Content starts

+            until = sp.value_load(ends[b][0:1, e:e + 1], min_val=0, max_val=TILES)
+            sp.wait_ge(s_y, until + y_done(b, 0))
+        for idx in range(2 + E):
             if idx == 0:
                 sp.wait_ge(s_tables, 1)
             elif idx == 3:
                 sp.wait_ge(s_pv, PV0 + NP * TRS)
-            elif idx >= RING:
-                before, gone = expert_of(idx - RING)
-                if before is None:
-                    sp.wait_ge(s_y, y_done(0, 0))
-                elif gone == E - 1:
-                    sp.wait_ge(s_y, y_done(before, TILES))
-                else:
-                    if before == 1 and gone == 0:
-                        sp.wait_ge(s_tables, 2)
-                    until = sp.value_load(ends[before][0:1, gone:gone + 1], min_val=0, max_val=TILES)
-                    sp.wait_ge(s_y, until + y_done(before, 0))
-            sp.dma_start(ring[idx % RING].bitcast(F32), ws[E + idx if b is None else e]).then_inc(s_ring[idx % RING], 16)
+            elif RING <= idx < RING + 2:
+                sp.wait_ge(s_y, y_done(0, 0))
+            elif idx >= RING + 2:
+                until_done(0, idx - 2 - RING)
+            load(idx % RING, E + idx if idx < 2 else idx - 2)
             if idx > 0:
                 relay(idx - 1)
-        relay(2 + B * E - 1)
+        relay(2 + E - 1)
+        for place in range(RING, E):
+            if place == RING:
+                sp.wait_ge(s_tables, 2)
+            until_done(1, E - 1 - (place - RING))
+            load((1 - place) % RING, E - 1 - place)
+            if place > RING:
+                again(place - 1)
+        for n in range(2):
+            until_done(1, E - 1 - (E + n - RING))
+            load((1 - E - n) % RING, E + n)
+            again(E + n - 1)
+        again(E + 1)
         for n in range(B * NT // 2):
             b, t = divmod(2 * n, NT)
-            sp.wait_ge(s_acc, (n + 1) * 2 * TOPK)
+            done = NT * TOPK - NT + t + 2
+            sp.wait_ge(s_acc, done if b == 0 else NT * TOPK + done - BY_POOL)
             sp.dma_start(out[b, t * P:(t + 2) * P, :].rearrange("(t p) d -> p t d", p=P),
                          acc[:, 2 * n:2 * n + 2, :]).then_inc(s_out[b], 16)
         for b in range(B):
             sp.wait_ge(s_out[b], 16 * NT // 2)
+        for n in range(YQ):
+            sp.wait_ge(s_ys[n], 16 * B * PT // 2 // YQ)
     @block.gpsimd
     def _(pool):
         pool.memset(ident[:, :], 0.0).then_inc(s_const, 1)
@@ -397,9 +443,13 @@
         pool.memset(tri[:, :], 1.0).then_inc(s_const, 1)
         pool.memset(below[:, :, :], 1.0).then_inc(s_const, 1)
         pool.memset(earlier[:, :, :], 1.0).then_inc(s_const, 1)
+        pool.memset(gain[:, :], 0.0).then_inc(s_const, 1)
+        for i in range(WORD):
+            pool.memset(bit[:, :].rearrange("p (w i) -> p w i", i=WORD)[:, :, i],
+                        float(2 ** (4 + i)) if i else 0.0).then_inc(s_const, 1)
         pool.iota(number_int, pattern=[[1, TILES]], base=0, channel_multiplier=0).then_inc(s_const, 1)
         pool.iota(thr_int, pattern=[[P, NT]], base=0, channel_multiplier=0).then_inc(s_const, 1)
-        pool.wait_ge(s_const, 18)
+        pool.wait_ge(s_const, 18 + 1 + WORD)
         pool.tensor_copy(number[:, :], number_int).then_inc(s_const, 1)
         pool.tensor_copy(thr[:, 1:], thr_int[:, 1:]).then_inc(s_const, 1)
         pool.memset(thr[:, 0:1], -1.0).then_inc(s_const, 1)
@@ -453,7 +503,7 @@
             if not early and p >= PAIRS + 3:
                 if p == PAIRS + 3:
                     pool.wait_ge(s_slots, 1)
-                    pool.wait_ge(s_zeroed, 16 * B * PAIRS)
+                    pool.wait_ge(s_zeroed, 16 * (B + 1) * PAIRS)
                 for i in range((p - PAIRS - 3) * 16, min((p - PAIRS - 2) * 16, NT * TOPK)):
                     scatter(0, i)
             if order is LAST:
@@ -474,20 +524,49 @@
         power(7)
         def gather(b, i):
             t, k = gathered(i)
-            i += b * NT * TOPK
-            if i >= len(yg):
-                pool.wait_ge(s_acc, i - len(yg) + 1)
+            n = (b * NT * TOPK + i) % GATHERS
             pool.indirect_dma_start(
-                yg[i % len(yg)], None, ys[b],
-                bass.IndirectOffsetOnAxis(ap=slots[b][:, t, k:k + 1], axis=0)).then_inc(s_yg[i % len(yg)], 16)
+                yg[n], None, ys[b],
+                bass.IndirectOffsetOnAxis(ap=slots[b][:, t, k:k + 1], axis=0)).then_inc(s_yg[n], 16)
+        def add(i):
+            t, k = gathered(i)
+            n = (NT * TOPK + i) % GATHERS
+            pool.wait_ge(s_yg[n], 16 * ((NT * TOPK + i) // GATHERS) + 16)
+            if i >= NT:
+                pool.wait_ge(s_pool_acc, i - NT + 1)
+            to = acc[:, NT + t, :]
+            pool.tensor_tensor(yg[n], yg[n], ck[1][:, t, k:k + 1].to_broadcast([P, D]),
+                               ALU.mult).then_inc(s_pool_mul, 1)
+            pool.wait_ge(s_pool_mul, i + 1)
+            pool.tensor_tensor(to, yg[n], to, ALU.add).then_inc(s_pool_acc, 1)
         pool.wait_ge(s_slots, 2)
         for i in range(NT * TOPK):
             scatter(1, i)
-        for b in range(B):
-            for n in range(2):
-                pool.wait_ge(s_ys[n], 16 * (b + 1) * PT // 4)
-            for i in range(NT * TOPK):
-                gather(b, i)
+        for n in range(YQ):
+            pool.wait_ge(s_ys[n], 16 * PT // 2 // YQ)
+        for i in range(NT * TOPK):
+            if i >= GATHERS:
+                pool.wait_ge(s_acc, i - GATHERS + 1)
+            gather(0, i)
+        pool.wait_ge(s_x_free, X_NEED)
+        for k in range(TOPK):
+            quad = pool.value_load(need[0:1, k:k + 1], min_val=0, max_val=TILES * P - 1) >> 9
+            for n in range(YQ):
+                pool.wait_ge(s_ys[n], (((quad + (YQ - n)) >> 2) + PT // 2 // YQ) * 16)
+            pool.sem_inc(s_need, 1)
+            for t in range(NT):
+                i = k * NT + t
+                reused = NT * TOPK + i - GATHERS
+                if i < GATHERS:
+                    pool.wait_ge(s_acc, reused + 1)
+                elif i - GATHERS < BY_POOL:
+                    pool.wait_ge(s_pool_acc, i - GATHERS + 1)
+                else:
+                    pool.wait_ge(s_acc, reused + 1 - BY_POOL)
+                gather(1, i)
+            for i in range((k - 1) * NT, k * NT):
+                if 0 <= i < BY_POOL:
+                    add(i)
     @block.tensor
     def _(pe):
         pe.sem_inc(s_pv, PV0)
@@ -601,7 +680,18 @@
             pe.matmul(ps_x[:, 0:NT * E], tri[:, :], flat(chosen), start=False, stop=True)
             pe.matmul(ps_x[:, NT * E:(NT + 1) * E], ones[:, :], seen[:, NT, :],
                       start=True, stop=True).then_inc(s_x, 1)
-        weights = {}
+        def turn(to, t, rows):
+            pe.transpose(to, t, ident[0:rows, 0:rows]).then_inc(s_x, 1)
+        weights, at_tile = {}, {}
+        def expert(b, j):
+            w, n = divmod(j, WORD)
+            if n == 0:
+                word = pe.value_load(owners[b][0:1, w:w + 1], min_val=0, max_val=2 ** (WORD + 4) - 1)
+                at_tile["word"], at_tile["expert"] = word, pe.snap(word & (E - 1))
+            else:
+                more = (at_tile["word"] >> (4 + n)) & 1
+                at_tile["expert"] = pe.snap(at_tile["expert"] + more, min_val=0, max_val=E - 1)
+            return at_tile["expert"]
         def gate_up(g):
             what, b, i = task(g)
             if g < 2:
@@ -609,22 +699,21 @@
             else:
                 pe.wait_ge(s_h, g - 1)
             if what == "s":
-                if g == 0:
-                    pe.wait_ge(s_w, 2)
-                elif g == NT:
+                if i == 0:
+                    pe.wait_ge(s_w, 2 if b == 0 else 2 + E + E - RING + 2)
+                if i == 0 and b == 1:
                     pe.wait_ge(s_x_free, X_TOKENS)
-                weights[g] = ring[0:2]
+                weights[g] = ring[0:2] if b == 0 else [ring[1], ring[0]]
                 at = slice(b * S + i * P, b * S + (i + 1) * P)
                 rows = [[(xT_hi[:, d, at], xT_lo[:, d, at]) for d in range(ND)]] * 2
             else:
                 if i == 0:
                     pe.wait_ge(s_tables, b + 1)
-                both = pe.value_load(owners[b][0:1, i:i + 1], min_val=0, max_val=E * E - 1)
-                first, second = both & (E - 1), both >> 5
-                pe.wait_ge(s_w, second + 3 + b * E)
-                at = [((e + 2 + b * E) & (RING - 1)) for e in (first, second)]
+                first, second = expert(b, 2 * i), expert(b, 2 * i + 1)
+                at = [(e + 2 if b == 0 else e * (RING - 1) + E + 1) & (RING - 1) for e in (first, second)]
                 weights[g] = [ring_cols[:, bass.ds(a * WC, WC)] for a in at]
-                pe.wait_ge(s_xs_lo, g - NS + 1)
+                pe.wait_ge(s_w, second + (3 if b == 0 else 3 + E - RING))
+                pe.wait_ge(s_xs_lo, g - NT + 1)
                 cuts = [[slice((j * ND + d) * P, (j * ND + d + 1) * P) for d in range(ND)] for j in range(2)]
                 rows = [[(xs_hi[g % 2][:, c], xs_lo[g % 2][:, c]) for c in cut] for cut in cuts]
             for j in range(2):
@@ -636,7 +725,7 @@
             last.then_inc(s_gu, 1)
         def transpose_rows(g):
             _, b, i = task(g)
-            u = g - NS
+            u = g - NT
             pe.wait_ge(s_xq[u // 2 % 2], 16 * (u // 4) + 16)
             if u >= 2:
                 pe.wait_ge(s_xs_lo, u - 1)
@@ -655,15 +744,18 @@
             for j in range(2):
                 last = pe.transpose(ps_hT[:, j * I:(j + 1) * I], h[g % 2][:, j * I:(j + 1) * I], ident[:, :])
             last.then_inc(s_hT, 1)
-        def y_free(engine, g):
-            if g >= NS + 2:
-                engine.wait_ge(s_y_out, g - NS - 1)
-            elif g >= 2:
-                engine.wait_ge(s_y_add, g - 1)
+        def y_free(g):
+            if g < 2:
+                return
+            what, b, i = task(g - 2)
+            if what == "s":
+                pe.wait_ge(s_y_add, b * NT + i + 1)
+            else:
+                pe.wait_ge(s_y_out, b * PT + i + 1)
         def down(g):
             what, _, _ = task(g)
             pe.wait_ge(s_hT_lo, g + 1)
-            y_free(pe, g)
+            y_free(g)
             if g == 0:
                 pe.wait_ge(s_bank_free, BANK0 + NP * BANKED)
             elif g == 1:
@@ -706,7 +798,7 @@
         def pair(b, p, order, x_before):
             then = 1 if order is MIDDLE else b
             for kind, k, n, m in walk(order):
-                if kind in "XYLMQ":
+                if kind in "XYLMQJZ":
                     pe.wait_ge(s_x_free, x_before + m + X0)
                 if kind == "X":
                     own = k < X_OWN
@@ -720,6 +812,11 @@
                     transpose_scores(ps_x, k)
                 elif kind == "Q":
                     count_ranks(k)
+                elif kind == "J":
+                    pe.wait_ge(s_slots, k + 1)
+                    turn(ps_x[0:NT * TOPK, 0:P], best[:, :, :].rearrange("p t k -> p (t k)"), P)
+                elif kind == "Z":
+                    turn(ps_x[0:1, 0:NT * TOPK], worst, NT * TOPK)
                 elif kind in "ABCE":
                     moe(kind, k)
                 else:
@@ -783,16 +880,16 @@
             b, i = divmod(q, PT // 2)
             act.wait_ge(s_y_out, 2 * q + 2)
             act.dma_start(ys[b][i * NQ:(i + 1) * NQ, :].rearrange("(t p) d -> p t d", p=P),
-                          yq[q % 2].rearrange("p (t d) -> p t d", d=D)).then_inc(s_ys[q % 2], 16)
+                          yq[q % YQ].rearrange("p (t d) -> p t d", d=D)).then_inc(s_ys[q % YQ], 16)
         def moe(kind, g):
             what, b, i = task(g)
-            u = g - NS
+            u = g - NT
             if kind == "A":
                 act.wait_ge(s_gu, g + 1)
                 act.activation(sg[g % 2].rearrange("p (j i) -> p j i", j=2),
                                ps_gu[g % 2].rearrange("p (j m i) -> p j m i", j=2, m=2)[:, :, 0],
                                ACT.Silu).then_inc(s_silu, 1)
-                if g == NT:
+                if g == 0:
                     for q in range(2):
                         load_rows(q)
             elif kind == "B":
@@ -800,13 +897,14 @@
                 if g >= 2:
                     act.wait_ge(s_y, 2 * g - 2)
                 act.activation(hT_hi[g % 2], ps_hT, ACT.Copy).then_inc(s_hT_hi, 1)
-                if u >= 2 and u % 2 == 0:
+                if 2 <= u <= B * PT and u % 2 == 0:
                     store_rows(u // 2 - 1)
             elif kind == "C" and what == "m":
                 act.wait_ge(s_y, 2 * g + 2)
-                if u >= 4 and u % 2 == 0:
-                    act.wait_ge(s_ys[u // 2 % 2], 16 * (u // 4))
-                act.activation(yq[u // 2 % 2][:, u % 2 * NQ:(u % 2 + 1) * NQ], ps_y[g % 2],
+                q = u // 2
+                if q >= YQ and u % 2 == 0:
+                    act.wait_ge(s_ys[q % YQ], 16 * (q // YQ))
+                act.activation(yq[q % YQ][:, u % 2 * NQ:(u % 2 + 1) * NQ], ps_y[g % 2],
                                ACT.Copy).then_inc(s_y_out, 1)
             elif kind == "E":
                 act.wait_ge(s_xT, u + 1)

Content ends
Content starts

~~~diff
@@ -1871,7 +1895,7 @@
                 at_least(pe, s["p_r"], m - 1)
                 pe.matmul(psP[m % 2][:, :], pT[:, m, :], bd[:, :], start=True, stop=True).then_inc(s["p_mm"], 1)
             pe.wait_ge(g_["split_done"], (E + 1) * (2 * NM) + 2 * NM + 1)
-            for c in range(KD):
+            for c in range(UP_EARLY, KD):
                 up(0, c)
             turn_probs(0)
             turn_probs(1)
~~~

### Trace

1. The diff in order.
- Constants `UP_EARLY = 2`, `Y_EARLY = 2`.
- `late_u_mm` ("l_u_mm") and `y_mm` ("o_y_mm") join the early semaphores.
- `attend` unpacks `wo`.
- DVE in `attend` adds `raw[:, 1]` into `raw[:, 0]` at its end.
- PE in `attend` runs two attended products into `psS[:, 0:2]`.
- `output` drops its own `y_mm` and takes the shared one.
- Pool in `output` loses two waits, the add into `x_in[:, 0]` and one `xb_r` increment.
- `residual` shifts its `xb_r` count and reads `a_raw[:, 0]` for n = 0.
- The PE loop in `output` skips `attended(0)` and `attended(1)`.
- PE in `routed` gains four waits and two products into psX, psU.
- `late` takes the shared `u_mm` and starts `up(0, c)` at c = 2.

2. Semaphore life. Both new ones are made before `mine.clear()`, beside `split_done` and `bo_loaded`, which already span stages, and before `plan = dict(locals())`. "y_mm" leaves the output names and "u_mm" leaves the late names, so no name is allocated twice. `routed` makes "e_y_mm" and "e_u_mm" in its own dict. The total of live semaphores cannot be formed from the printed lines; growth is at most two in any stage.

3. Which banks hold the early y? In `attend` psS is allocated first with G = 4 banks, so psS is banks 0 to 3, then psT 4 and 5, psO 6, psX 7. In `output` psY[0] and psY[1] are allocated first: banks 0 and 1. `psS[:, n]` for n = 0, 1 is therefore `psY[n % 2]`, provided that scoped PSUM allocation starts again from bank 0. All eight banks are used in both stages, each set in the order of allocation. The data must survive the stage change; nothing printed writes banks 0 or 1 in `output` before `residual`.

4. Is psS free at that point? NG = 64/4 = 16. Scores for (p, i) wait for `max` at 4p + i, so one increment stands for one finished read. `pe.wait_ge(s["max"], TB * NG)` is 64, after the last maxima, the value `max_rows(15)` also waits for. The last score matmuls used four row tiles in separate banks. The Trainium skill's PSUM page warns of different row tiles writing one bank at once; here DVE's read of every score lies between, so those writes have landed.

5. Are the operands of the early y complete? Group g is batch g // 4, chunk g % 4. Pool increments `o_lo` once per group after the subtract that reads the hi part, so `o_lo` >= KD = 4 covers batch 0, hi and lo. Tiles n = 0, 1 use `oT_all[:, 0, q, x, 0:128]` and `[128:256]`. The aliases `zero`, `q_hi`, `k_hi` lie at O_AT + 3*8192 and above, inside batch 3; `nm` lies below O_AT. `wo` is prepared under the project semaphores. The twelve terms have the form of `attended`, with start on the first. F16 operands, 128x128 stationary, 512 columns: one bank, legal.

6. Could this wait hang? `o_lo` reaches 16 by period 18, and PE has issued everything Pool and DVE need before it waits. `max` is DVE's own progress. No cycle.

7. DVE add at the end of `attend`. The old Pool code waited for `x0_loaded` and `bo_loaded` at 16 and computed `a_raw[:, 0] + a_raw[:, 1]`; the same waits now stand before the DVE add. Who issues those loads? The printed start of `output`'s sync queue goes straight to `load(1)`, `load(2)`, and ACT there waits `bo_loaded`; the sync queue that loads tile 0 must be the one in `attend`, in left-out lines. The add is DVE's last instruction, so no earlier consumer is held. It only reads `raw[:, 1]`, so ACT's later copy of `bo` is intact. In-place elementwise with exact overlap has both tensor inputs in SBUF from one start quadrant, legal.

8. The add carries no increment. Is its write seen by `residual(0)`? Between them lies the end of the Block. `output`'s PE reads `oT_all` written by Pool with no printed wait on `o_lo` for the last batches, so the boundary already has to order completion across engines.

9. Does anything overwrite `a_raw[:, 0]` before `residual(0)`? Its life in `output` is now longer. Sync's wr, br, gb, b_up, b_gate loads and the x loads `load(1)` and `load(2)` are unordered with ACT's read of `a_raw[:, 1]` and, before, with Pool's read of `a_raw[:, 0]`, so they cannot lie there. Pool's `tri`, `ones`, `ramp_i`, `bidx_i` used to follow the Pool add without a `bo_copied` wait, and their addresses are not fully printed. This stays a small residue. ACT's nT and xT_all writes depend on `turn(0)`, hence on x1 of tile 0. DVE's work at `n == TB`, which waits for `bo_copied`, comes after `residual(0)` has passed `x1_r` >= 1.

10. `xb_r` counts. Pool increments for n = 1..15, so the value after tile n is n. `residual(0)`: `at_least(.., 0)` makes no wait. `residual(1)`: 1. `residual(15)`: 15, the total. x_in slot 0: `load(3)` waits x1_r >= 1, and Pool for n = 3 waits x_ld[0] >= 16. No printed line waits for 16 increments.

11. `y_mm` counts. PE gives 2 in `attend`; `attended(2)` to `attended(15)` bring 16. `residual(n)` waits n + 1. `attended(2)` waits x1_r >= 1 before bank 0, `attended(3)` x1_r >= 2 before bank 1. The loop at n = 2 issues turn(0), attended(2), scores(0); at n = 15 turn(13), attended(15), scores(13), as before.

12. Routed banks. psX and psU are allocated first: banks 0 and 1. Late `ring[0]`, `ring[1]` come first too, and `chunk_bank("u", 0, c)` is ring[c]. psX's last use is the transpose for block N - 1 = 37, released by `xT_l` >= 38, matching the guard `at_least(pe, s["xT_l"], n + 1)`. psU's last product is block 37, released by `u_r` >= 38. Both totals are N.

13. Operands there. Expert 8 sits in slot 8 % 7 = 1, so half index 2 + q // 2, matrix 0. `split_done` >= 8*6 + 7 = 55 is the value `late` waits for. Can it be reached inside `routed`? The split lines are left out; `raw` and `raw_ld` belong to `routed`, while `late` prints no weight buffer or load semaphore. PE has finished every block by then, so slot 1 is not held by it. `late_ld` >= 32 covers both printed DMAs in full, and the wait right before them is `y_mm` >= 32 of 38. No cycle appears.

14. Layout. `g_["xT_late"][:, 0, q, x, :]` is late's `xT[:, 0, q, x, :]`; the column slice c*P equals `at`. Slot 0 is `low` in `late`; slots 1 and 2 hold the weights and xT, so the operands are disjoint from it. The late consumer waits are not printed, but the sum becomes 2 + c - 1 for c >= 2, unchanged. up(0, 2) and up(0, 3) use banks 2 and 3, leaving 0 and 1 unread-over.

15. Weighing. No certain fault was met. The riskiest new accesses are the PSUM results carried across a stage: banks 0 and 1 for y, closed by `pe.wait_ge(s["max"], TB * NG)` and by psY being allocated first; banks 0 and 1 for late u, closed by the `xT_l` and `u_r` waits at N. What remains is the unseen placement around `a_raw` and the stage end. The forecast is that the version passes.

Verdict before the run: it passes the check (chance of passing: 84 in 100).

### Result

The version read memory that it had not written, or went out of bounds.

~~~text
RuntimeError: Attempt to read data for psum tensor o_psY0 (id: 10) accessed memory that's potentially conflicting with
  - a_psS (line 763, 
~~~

Content ends

What you should do: From the entries, report every line in which the string "written" occurs.

Solved problem:
8. The add carries no increment. Is its write seen by `residual(0)`? Between them lies the end of the Block. `output`'s PE reads `oT_all` written by Pool with no printed wait on `o_lo` for the last batches, so the boundary already has to order completion across engines.
The version read memory that it had not written, or went out of bounds.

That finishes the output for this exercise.